Monday, October 3, 2016

Familiarity Breeds Fear and Pain

Happy October, everyone!

Here in Utah, we have rain and festive-colored trees, so it finally, FINALLY, feels like fall. I'm enjoying every minute of it. I ate Pumpkin Spice Cheerios this morning. Yes, they are real things. Happy Halloween!

I've been literarily (read it again) preparing for Halloween by reading horror books. I swear, the temperature drops below 70 just once, and I grab every book in the library about monsters and killers and ghosts. And the king of those books? Stephen King.

Over the last month or so, I've read a couple of King horrors: It and Cujo.

             

They're both good, but one left me feeling emotionally satisfied (It) and the other just bugged me (Cujo). Which was weird, because It definitely had a lot more horrifying scenes and moments than Cujo did.

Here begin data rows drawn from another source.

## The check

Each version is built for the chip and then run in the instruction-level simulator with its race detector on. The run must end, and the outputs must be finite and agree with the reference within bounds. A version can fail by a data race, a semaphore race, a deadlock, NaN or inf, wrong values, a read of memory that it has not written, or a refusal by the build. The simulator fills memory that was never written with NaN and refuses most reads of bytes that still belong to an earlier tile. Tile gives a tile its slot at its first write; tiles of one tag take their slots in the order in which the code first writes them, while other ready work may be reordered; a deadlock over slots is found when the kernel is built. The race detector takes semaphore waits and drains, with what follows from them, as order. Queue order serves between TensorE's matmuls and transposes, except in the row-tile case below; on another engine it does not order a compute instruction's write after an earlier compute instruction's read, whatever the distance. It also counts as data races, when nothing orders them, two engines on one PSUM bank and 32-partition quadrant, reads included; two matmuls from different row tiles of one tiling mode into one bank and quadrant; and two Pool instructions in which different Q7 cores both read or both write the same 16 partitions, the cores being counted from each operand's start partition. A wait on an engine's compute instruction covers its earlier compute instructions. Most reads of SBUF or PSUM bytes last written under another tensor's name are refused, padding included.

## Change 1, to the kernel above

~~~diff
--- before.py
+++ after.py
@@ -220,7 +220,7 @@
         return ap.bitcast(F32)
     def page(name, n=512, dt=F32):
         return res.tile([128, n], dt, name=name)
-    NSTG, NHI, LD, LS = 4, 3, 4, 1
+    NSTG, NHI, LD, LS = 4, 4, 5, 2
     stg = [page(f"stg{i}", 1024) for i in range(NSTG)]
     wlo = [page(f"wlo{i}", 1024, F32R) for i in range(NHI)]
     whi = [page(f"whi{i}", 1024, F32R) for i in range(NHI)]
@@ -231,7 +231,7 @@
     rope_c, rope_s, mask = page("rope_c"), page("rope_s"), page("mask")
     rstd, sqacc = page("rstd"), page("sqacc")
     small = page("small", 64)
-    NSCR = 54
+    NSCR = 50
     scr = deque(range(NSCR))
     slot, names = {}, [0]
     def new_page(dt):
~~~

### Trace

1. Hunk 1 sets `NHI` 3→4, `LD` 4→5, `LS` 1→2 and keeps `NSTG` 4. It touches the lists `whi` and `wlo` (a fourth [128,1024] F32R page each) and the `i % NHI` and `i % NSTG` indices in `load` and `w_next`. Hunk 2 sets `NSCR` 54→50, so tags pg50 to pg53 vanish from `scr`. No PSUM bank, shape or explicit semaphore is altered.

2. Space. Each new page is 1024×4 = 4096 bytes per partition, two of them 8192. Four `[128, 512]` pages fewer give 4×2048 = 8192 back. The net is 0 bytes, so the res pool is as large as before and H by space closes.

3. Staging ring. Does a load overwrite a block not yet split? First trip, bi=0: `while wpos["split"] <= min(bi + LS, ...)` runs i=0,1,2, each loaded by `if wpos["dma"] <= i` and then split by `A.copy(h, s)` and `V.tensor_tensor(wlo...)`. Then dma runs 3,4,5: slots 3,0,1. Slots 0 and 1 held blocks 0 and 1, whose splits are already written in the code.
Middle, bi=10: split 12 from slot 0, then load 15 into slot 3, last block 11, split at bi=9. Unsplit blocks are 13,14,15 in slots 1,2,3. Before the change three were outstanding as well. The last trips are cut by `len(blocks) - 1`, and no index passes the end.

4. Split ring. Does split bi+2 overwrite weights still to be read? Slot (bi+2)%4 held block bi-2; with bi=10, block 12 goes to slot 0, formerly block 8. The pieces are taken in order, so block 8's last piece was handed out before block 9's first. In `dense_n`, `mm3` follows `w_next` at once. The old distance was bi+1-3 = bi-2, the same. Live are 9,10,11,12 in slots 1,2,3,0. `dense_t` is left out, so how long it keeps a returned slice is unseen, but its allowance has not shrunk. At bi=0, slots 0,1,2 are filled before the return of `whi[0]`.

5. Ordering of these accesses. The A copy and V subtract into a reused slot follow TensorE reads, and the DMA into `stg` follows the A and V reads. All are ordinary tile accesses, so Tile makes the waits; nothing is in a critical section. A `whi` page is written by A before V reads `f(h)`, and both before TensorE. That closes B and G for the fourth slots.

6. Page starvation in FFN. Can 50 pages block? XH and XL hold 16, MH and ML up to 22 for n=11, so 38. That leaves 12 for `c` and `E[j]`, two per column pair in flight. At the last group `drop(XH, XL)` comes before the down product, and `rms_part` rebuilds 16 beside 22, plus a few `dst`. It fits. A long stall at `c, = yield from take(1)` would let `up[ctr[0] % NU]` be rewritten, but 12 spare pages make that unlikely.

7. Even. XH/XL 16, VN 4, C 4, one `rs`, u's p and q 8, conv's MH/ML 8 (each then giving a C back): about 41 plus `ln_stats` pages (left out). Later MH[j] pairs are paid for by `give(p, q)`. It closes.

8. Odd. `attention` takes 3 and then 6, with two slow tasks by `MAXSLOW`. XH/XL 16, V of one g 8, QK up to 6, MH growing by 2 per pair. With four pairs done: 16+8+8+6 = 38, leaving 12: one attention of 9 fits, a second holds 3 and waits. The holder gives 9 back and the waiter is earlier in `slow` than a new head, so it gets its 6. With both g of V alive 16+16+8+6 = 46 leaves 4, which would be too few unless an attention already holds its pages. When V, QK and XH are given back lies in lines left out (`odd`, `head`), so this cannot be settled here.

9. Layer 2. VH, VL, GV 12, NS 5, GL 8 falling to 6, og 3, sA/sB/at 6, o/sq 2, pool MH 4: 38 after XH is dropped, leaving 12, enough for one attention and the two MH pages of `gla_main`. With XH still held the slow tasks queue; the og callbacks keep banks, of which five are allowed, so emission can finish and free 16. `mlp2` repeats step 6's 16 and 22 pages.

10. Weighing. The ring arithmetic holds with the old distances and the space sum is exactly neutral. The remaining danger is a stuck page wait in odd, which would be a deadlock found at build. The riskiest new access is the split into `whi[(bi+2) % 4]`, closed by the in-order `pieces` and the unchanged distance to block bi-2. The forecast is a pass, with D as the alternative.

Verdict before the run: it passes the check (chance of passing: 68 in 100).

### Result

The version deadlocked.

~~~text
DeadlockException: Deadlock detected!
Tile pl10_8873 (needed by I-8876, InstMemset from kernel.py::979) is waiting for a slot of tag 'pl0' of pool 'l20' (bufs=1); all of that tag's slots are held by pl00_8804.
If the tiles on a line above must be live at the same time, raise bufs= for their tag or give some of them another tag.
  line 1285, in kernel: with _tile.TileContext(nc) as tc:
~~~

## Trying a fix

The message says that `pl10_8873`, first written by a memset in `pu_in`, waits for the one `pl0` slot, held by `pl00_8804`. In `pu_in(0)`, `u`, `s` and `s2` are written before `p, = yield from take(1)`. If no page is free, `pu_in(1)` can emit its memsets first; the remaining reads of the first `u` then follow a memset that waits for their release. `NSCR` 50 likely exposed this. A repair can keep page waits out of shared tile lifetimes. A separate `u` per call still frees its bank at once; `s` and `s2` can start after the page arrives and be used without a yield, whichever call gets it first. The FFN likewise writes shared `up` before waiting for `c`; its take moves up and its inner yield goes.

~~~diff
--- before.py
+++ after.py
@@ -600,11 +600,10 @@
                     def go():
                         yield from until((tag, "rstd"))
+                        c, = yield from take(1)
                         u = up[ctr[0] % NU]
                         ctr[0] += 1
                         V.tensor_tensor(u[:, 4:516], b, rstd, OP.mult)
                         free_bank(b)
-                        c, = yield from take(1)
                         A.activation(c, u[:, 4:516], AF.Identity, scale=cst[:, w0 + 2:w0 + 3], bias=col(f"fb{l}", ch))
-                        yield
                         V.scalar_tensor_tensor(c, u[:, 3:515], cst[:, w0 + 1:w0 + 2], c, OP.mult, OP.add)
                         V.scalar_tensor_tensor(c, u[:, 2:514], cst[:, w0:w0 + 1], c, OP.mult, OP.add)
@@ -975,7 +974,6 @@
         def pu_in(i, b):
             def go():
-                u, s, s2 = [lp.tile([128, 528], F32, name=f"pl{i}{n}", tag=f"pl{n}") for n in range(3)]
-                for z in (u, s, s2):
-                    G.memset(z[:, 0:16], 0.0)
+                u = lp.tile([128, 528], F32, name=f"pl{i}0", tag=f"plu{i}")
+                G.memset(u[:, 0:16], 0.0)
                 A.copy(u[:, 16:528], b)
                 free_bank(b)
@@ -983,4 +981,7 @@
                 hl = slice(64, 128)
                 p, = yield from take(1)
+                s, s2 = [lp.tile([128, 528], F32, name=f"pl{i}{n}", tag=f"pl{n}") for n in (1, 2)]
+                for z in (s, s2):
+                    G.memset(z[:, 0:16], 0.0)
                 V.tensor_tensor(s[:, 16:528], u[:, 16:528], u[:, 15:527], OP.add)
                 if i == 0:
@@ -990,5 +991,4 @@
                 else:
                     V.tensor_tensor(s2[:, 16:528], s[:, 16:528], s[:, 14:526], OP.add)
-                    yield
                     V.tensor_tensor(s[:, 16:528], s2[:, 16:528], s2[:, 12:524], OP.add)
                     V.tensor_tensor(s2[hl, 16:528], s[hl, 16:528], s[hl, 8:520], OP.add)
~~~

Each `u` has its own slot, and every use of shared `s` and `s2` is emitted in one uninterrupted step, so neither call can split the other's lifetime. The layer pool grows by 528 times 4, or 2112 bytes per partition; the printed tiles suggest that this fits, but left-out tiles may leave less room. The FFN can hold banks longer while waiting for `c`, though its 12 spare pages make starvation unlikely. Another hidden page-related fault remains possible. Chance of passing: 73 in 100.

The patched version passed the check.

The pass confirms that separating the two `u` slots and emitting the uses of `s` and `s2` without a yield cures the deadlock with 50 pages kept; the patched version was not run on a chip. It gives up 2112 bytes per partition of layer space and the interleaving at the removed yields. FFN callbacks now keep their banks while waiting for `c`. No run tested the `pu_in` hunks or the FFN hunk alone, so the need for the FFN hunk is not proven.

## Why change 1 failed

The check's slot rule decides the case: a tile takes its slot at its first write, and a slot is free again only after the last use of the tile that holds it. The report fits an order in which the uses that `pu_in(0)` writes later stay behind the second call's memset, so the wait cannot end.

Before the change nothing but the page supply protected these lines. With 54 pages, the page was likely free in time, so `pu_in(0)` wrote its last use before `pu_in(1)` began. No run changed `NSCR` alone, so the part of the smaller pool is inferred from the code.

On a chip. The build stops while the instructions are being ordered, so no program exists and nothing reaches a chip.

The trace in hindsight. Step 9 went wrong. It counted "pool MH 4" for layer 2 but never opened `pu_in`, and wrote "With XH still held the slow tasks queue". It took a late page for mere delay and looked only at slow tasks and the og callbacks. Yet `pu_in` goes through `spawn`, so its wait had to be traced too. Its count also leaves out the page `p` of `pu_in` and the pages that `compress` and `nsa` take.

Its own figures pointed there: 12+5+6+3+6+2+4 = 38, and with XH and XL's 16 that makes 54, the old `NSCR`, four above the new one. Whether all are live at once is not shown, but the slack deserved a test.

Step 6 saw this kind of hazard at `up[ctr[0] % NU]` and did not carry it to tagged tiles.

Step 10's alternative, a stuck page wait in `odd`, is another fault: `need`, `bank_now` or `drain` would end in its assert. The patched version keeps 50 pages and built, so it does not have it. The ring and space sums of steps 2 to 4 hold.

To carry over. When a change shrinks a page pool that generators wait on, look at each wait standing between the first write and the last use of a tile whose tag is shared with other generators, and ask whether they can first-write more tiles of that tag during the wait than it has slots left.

So, like I do with anything that bugs me, I pick at it. And this is what I determined: It can't happen. It can't. It's a supernatural monster that taunts and scares kids and eats them. It shapeshifts. It doesn't exist in the real world, and when the book is over, the monster is dead. It can't come where I am.

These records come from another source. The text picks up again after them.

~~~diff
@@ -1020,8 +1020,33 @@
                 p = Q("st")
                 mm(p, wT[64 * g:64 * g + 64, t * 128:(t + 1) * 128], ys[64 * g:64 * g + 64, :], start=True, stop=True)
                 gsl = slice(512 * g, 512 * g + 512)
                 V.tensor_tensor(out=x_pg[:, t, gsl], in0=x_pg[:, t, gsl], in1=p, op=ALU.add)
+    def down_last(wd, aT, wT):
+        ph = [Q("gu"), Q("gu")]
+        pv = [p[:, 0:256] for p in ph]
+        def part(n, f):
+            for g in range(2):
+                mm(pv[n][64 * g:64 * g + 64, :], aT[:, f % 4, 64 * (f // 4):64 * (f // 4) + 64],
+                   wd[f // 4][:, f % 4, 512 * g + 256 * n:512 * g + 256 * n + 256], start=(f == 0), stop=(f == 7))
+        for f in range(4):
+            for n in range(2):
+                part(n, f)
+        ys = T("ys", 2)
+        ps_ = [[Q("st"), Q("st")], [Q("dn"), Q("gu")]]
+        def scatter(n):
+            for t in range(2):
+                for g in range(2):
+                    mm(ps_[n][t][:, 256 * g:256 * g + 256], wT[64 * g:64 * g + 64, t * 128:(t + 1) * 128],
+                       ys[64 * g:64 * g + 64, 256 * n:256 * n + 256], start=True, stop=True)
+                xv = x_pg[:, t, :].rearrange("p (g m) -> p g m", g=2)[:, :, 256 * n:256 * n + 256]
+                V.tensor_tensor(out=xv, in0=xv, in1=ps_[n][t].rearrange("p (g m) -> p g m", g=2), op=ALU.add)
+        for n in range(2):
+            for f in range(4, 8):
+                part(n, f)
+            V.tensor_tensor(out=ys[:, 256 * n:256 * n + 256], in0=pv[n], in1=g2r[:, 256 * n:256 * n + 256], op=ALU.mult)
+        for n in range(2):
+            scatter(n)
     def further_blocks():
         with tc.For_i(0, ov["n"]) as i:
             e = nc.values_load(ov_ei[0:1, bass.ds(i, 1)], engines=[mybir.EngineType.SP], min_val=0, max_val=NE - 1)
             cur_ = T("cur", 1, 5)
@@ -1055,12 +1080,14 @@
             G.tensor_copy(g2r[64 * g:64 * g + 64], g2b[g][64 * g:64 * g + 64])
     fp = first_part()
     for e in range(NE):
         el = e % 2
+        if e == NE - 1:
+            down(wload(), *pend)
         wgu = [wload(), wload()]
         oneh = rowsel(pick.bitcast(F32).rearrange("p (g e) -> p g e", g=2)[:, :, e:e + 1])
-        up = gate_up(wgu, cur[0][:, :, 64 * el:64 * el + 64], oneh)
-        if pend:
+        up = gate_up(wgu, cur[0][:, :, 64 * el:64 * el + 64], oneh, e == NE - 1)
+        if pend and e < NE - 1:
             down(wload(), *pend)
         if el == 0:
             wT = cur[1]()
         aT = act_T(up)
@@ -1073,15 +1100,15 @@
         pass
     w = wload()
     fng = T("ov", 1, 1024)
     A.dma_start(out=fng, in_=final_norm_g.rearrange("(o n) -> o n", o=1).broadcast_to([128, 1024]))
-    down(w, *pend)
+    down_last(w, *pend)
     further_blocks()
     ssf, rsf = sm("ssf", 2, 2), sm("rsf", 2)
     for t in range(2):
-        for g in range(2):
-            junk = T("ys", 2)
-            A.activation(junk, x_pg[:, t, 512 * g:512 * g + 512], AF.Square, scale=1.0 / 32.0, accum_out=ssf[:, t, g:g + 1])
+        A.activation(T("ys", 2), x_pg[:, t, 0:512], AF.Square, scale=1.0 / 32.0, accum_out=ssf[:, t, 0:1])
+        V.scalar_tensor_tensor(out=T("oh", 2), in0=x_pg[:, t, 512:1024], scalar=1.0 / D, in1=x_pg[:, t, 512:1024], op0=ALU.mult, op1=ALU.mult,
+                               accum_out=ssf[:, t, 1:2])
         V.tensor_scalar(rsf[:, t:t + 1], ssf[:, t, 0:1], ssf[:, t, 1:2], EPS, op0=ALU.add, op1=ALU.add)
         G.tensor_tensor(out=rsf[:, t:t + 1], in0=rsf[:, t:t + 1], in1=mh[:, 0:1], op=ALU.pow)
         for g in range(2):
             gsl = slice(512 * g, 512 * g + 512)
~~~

Cujo, on the other hand, can happen. It's a rabid dog, not a supernatural monster. There are touches of the supernatural in this book, but not enough to place that barrier of disbelief in my mind. A dog can go rabid. It can trap a mother and son in their car on a hot summer day. The mother and son can be stuck there, day after day, as no one comes to find them. This CAN happen, and the monster is really out there, somewhere.

So it freaks me out even more.

I don't think this is a phenomenon unique to me. I had a conversation with my sister about The Hunchback of Notre Dame (Disney movie), and she told me she thinks the saddest part of that movie is the scene where Esmeralda and Phoebus kiss as Quasimodo watches. She claims this is worse that any other scene in this movie, and let's remember, this movie involves death, emotional abuse, and physical abuse and humiliation in the Feast of Fools scene. But no, rejection is the most painful, and I actually agree: this is the saddest scene.

I think this is because few of us know what it's like to experience humiliation on that scale, or even events like the deaths in that movie. We don't know what it's like to have food thrown at us in front of everyone. But we know exactly what it's like to be rejected, to fall in love and have the subject of our affection choose someone else. We can feel that heartache because we've felt it before.

On a related note, I remember seeing an Internet post about how Professor Umbridge from Harry Potter is the worst and most hated because we don't normally interact with terrorist dictator evil overlords like Voldemort, so we see him as evil in the abstract, whereas Umbridge, the power-mad teacher who uses her authority to hurt, is much more relatable. We know her, and we hate her, because she's familiar.


Seriously, how much hate do you feel looking at her right now?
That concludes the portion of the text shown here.